The Rev. James "Guadalupe" Carney, a 58-year-old World War II veteran, formally resigned from the Society of Jesus when he agreed to be a chaplain to a revolutionary column that entered the remote, mountainous region of the Olancho province in July of that year.

The Honduran military is believed to have decimated the small band of 93 guerillas in engagements and, according to several sources, captured, tortured and executed without trial its most prominent members, which also included a former officer in the U.S. Green Berets. One report suggested that as many of 70 of the group were put to death in captivity by the army.

The Rev. Joe Mulligan, a close friend, has renewed a request with the Central Intelligence Agency for documents relating to Carney's case to be declassified. He received a reply from the CIA Information and Privacy Coordinator, Delores M. Nelson, dated Dec.16, 2009, acknowledging receipt of his request of July 31, 2009, and was told that it was being processed. He was given Reference Number F-2009-01688 for the request.

He would like people to write letters to the president and senior politicians asking them to contact CIA Director Leon Panetta in support of his Freedom of Information Act request.

"More than 25 years have passed.

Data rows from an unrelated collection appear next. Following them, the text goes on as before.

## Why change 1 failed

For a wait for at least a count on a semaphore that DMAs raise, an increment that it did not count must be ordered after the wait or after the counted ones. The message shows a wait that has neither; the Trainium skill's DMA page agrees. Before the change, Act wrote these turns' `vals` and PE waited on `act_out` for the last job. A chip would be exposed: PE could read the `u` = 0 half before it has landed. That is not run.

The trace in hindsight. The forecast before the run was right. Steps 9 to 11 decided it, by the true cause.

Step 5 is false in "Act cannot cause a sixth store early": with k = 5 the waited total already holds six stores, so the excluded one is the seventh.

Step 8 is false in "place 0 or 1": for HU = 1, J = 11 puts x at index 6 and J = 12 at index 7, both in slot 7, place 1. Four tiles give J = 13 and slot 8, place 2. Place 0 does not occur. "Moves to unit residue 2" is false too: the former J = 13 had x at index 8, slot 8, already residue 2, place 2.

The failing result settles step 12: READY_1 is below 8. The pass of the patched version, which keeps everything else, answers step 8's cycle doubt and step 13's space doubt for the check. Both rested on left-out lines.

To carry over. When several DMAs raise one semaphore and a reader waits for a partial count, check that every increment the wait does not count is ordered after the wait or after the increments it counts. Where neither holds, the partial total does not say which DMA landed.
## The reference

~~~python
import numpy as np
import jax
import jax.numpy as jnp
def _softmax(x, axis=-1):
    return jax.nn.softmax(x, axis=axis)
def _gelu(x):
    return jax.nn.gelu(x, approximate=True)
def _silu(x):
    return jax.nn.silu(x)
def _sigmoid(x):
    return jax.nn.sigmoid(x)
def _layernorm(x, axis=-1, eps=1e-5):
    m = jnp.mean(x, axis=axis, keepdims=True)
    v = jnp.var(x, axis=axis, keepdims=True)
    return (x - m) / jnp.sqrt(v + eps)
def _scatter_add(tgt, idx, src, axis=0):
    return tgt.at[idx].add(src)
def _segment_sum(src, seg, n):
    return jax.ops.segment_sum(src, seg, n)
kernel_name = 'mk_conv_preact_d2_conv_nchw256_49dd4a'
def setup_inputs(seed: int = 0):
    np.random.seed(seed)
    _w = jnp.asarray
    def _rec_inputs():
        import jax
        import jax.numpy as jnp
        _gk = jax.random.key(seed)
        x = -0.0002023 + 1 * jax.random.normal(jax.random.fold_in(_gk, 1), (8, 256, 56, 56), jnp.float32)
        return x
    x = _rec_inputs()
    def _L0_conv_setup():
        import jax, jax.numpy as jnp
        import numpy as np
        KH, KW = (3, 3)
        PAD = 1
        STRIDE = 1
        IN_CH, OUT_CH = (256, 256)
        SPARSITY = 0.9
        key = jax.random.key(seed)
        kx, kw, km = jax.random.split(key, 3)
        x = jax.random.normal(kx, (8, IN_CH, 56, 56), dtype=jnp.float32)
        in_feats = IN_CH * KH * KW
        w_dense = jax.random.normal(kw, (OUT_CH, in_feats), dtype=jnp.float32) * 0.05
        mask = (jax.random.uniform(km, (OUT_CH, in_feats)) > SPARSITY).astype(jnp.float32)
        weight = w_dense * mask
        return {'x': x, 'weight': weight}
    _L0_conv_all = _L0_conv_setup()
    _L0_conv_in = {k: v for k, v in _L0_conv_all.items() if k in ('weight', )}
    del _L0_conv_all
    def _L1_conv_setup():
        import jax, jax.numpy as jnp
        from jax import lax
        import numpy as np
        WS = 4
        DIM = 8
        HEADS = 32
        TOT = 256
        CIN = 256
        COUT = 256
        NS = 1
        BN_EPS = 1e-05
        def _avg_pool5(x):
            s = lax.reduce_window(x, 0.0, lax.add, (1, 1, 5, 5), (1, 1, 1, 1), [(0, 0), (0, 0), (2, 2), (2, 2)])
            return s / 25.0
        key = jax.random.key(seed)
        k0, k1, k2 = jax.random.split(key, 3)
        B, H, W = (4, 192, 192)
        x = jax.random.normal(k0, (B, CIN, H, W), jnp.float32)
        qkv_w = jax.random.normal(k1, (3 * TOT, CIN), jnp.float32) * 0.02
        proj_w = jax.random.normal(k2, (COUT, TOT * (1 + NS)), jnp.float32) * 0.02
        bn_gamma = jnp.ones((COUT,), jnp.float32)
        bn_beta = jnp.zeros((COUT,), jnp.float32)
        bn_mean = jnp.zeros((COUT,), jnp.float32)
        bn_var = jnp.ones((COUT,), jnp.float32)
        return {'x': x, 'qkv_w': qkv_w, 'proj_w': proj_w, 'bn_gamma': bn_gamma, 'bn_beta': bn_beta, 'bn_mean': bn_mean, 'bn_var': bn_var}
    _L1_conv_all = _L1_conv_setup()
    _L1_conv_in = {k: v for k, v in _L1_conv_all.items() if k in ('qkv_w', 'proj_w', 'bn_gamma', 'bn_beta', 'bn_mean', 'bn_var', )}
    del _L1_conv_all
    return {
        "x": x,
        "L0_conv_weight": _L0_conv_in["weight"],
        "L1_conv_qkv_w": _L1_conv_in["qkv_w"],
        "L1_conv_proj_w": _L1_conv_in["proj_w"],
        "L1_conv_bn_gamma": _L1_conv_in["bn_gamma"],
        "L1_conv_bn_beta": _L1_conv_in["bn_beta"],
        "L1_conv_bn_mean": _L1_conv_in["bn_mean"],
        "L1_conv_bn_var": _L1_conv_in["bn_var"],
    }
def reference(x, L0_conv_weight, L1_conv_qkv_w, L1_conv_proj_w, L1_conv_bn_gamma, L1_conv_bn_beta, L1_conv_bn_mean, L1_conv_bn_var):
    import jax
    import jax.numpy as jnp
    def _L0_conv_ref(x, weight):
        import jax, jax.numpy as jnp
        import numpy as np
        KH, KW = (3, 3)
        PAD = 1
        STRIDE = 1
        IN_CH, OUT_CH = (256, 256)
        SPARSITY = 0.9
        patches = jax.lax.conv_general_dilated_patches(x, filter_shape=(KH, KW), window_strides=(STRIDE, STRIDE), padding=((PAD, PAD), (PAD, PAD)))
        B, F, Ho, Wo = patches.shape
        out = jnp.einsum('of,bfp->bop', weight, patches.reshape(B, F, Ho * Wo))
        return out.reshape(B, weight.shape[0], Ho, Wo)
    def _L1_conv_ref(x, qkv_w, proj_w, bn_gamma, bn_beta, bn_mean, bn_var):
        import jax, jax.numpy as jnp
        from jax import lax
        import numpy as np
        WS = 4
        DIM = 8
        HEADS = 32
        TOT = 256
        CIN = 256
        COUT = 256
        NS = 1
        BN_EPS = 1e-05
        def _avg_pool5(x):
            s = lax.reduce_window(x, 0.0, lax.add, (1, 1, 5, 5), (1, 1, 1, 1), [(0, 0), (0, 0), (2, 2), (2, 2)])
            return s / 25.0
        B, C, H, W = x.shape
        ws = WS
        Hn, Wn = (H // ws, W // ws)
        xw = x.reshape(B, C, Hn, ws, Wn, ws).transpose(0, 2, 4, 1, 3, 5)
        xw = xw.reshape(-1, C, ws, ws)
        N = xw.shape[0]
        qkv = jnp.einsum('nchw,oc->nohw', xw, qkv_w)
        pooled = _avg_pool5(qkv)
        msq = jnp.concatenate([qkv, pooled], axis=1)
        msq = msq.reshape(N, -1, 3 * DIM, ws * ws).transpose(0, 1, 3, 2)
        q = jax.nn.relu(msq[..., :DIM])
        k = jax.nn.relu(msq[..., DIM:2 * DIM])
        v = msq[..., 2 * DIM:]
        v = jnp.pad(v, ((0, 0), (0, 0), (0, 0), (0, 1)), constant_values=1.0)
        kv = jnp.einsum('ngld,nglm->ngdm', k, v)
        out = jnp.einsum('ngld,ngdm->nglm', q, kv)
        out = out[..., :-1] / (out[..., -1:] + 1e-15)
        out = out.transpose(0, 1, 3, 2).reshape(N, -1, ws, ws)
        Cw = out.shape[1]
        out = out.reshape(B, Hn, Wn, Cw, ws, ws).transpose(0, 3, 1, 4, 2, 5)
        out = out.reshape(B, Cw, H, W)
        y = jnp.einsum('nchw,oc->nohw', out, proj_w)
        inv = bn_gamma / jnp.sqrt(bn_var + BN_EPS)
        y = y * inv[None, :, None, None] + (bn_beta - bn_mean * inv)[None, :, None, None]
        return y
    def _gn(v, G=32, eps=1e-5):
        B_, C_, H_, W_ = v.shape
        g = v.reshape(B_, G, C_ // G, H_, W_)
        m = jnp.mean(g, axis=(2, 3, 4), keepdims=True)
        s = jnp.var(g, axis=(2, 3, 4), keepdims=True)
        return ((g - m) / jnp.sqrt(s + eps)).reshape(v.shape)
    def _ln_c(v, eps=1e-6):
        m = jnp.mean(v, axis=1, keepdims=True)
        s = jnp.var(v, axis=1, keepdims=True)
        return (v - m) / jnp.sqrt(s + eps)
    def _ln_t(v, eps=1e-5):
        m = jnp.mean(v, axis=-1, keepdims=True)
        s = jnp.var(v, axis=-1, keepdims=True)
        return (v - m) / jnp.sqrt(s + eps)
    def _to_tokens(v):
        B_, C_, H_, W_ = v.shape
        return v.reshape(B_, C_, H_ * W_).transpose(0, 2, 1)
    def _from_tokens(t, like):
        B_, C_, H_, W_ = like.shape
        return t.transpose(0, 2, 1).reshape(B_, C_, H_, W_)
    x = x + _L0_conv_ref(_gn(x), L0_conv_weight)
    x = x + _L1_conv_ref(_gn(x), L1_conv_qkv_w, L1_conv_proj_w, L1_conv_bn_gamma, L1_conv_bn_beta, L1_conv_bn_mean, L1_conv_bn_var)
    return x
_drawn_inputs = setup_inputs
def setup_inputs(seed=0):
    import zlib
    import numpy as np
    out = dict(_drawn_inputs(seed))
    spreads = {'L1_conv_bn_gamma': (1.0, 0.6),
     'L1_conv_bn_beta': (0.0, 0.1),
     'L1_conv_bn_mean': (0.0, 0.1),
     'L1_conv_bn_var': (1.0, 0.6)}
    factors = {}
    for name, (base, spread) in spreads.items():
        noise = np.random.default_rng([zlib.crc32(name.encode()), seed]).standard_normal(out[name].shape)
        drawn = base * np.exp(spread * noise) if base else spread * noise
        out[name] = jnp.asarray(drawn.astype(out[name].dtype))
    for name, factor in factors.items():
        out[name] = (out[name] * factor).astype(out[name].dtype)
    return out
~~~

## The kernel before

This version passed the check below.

The magic number," said Mulligan, a native New Yorker who has worked as a Jesuit missionary in Nicaragua since 1986. A previous request that was submitted in July 2001 for essentially the same information is officially still being processed. "I'm hopeful with this administration, with Obama's statements about being more forthcoming," he said.

"It's a good test case," added the Jesuit, pointing out that Carney was born and raised in the United States and that another alleged victim, the Nicaraguan-born David Arturo Baez Cruz, was a U.S. citizen and had served with the Green Berets for several years.

The CIA and Defense Department released heavily censored documents to the Carney family and Honduran government officials in 1997. The following year, a classified report by the CIA inspector general on an internal investigation into CIA activities in Honduras in the 1980s was partially declassified. More than 50 percent of its contents was blacked out.

"Whom are they trying to protect?" asked Mulligan, whose maternal grandparents were immigrants from West Clare.

He said the Honduran military's differing explanations for Carney's disappearance are scarcely credible. On Sept. 18, 1983, it displayed his religious vestments, chalice and bible, which it said were found in an arms cache. Three days later, it announced that he had been killed in combat. On Sept. 22, it then revised that to suggest he died of exhaustion brought on by malnutrition.

Mulligan said that if Carney and Baez Cruz were captured, it seems likely that the Honduran military would have contacted U.S. embassy or intelligence personnel. Family members and human rights activists have wondered if the men were tortured, killed and "disappeared" after a "wink of approval" from the Americans.

"The issue is the treatment of prisoners of war," Mulligan said.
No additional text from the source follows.